Current state of MPS

I’m considering purchasing a new MacBook Pro and trying to decide whether or not it’s worth it to shell out for a better GPU.

Last I looked at PyTorch’s MPS support, the majority of operators had not yet been ported to MPS, and PYTORCH_ENABLE_MPS_FALLBACK was required to train just about any model. The additional overhead of data transfer between MPS and CPU resulted in MPS training actually being slower than CPU training. I also saw some reports that there were issues with training accuracy on MPS.

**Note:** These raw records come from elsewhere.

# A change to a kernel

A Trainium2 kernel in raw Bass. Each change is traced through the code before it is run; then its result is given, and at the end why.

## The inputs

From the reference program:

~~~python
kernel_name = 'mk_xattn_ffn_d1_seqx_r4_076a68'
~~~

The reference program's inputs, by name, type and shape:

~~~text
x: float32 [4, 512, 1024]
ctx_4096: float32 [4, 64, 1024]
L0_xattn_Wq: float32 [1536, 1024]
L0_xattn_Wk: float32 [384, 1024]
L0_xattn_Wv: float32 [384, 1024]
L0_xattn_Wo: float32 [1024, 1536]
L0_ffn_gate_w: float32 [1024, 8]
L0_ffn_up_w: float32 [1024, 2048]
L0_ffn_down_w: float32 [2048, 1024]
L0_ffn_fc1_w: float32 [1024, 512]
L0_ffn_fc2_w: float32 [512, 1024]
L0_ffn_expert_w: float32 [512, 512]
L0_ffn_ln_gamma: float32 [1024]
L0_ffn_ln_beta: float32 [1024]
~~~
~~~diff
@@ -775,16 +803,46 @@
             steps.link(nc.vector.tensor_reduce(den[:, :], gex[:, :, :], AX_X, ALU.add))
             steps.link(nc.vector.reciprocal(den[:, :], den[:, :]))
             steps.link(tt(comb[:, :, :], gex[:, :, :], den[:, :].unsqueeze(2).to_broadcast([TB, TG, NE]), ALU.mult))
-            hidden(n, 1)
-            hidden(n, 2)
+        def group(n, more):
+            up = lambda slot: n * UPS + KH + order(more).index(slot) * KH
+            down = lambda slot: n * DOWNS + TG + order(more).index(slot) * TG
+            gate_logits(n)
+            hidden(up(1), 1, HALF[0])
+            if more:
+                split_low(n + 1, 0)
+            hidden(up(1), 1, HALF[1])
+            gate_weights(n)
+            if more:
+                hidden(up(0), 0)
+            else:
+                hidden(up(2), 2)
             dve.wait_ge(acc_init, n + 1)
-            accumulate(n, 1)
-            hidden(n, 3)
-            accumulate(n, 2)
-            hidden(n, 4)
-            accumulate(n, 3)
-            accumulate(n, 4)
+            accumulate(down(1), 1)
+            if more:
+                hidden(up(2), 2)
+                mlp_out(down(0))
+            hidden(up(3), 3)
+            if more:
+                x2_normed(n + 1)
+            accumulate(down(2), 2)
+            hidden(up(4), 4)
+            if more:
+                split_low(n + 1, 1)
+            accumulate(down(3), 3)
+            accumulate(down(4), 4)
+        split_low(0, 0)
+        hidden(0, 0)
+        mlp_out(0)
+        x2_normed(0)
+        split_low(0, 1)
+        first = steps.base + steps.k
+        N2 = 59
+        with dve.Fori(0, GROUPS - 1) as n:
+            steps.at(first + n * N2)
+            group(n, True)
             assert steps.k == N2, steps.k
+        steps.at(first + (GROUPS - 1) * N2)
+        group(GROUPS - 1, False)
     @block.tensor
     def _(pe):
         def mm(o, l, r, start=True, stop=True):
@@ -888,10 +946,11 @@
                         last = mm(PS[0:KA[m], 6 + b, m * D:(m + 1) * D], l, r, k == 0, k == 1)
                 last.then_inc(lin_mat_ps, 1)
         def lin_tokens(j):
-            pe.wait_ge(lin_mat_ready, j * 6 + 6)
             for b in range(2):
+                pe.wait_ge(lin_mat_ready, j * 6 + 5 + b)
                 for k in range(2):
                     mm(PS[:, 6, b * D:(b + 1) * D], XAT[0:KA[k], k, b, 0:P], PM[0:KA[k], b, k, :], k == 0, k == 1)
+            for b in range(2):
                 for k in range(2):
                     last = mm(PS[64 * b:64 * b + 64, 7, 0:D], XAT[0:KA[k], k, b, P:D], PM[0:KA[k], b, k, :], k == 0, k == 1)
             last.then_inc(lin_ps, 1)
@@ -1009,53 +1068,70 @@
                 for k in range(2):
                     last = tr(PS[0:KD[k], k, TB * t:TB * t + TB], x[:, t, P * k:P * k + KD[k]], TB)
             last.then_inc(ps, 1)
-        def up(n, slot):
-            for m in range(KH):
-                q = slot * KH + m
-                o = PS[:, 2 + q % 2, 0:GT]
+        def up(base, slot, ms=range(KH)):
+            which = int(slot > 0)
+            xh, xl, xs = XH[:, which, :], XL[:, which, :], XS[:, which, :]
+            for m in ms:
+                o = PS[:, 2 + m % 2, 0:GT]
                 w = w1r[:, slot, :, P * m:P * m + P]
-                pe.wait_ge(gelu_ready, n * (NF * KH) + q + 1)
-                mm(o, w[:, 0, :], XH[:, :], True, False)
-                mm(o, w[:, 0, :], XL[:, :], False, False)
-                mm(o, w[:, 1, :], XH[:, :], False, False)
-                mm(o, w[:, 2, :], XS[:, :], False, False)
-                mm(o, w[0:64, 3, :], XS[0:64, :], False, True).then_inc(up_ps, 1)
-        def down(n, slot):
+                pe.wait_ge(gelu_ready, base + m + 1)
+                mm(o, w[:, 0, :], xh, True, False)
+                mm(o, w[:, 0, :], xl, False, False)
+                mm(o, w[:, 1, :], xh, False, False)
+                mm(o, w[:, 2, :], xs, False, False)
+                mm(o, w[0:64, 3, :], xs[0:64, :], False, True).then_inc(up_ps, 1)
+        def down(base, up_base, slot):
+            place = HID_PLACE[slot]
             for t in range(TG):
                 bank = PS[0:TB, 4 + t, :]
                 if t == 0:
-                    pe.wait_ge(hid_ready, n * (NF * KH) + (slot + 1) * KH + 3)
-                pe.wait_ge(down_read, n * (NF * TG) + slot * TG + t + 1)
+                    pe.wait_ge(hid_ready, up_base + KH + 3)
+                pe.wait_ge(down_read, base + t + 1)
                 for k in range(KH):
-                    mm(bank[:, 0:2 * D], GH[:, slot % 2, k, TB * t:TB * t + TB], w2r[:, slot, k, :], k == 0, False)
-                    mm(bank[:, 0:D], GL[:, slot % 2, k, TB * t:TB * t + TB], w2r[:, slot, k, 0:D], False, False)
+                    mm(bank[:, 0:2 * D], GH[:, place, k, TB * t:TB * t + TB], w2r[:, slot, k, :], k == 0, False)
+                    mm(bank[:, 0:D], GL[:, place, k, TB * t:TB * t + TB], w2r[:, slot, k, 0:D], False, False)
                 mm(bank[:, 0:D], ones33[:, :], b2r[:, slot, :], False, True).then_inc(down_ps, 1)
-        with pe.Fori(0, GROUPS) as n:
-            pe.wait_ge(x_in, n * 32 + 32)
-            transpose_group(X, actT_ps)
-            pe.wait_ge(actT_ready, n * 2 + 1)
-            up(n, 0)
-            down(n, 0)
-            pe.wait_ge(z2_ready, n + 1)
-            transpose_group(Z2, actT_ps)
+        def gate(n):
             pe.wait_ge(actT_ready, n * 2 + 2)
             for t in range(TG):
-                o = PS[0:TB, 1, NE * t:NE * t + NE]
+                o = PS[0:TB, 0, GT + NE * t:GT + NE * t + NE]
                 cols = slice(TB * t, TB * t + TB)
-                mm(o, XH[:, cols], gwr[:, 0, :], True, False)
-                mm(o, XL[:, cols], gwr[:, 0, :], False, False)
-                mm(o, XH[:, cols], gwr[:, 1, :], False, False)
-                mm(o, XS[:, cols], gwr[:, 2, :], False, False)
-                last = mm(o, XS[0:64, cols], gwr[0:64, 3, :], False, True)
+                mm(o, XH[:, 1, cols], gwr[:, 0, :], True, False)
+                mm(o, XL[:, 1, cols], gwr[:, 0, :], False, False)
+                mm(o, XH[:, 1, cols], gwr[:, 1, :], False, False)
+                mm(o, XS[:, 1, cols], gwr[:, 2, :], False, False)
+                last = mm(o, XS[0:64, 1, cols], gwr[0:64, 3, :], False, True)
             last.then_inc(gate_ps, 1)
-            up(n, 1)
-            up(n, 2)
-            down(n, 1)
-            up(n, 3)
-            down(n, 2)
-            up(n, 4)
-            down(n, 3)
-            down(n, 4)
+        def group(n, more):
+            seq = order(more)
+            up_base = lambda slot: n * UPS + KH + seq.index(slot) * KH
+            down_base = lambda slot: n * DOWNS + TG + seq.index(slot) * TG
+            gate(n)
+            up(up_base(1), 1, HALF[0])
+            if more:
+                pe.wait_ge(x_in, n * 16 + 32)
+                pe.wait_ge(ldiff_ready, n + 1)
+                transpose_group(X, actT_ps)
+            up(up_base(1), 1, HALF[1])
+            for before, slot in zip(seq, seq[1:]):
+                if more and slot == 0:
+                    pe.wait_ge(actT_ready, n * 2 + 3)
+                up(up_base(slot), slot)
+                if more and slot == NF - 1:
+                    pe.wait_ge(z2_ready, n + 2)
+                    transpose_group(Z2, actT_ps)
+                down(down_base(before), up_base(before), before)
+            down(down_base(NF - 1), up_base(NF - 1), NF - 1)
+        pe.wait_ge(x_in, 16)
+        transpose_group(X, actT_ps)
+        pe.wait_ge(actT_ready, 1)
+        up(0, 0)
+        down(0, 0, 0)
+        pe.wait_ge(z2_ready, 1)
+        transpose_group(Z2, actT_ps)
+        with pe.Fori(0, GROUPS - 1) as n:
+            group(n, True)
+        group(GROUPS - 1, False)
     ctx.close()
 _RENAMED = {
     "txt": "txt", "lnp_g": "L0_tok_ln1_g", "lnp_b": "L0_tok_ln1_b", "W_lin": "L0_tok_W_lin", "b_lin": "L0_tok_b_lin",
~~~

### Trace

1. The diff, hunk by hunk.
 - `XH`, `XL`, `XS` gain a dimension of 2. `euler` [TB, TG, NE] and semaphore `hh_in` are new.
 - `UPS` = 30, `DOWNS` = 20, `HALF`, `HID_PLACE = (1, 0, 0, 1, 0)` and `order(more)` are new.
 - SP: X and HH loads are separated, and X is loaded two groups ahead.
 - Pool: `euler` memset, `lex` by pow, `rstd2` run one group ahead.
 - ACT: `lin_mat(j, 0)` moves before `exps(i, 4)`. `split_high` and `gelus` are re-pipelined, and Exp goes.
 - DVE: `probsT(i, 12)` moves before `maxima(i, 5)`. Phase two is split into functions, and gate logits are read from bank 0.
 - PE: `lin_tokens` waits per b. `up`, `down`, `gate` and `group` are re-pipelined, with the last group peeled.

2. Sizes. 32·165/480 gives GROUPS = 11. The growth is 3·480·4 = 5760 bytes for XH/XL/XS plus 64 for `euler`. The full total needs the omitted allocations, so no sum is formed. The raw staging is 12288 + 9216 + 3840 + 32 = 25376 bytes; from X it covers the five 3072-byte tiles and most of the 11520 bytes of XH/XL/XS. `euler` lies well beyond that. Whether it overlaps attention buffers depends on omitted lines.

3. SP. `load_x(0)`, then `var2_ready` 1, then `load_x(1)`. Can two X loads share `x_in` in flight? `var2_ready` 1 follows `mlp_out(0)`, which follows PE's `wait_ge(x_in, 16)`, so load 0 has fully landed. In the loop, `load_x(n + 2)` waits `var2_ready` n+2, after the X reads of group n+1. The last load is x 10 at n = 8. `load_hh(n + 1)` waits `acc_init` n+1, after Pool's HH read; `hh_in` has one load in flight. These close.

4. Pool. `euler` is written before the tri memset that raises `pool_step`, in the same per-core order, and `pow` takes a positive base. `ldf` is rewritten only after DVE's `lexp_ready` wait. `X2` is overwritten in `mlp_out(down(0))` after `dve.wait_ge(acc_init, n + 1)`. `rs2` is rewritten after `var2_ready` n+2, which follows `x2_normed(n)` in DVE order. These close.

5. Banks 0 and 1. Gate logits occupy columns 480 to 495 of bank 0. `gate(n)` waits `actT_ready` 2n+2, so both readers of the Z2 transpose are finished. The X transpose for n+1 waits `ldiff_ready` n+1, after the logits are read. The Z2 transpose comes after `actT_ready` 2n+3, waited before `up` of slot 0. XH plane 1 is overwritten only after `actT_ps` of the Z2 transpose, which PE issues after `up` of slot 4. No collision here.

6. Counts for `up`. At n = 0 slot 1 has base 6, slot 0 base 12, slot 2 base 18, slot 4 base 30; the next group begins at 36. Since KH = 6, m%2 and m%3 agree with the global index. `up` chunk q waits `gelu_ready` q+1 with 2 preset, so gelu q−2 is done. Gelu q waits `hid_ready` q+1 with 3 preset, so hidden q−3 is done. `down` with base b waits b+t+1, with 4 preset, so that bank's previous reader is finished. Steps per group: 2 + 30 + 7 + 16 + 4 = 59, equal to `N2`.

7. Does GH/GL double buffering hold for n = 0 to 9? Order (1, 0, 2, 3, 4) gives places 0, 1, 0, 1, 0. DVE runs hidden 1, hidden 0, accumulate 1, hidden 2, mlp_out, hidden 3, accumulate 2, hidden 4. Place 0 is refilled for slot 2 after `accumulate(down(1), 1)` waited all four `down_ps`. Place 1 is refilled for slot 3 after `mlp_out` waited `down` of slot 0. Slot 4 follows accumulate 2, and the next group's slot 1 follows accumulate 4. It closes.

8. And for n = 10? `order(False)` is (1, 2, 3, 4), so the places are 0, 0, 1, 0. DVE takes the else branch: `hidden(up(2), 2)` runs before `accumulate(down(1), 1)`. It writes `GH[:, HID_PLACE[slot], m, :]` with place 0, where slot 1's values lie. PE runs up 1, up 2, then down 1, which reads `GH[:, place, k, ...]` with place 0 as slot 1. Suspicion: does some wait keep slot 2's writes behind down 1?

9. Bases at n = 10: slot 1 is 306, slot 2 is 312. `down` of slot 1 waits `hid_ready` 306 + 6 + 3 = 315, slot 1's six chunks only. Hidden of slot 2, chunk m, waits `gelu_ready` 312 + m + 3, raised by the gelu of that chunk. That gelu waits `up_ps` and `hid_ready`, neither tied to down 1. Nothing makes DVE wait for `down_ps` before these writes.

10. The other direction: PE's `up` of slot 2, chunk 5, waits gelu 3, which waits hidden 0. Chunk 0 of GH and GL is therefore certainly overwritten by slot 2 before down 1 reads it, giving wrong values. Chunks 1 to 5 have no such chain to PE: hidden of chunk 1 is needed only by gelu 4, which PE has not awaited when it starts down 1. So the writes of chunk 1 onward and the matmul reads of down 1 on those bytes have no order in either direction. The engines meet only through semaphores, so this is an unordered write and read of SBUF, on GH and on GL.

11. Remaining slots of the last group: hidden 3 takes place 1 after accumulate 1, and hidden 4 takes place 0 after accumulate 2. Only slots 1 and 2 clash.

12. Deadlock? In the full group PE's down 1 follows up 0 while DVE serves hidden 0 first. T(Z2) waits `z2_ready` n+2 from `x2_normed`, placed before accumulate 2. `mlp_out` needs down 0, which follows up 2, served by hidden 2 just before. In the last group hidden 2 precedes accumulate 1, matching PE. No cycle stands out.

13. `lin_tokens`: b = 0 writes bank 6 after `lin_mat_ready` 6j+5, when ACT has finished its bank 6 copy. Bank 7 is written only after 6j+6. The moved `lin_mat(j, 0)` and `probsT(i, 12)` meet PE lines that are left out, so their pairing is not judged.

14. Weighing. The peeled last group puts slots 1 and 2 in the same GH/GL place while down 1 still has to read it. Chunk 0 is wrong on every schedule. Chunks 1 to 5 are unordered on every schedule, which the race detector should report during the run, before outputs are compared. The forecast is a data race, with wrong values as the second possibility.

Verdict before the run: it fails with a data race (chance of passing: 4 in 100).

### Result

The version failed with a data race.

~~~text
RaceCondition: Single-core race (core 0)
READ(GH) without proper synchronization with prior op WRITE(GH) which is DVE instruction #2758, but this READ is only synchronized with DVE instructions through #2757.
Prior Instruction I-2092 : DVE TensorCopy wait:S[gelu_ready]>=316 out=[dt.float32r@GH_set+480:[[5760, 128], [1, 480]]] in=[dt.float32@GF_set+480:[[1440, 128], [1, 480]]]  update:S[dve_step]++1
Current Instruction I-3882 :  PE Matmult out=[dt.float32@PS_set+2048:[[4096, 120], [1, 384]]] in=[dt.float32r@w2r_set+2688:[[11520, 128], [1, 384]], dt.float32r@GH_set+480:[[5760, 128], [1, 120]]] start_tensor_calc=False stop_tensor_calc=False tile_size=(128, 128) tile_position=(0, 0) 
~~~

Obviously, a lot of hard work has happened since then, and more operators are ported to MPS every week. So I’m wondering if anyone down in the trenches can give a “State of the Union” for MPS support. I’m particularly interested in the following questions:

  1. Is MPS still slower than CPU due to PYTORCH_ENABLE_MPS_FALLBACK being required?
  2. Is there an approximate timeline for how long you think it will be until MPS is faster than CPU?
  3. Is there an approximate timeline for how long you think it will be until (almost) all operators have been ported to MPS?
  4. What’s the theoretical performance bump we can reasonably expect once 3 is complete?

My workflow is relatively simple. Using PyTorch Lightning and TorchGeo to train ResNet and ViT models from timm and segmentation-models-pytorch. Bonus points if anyone has actually done benchmarking for CPU vs. MPS performance.

2 Likes

Same here. I also want to know if it’s worthwhile to buy M2 Ultra for training with MPS utilized.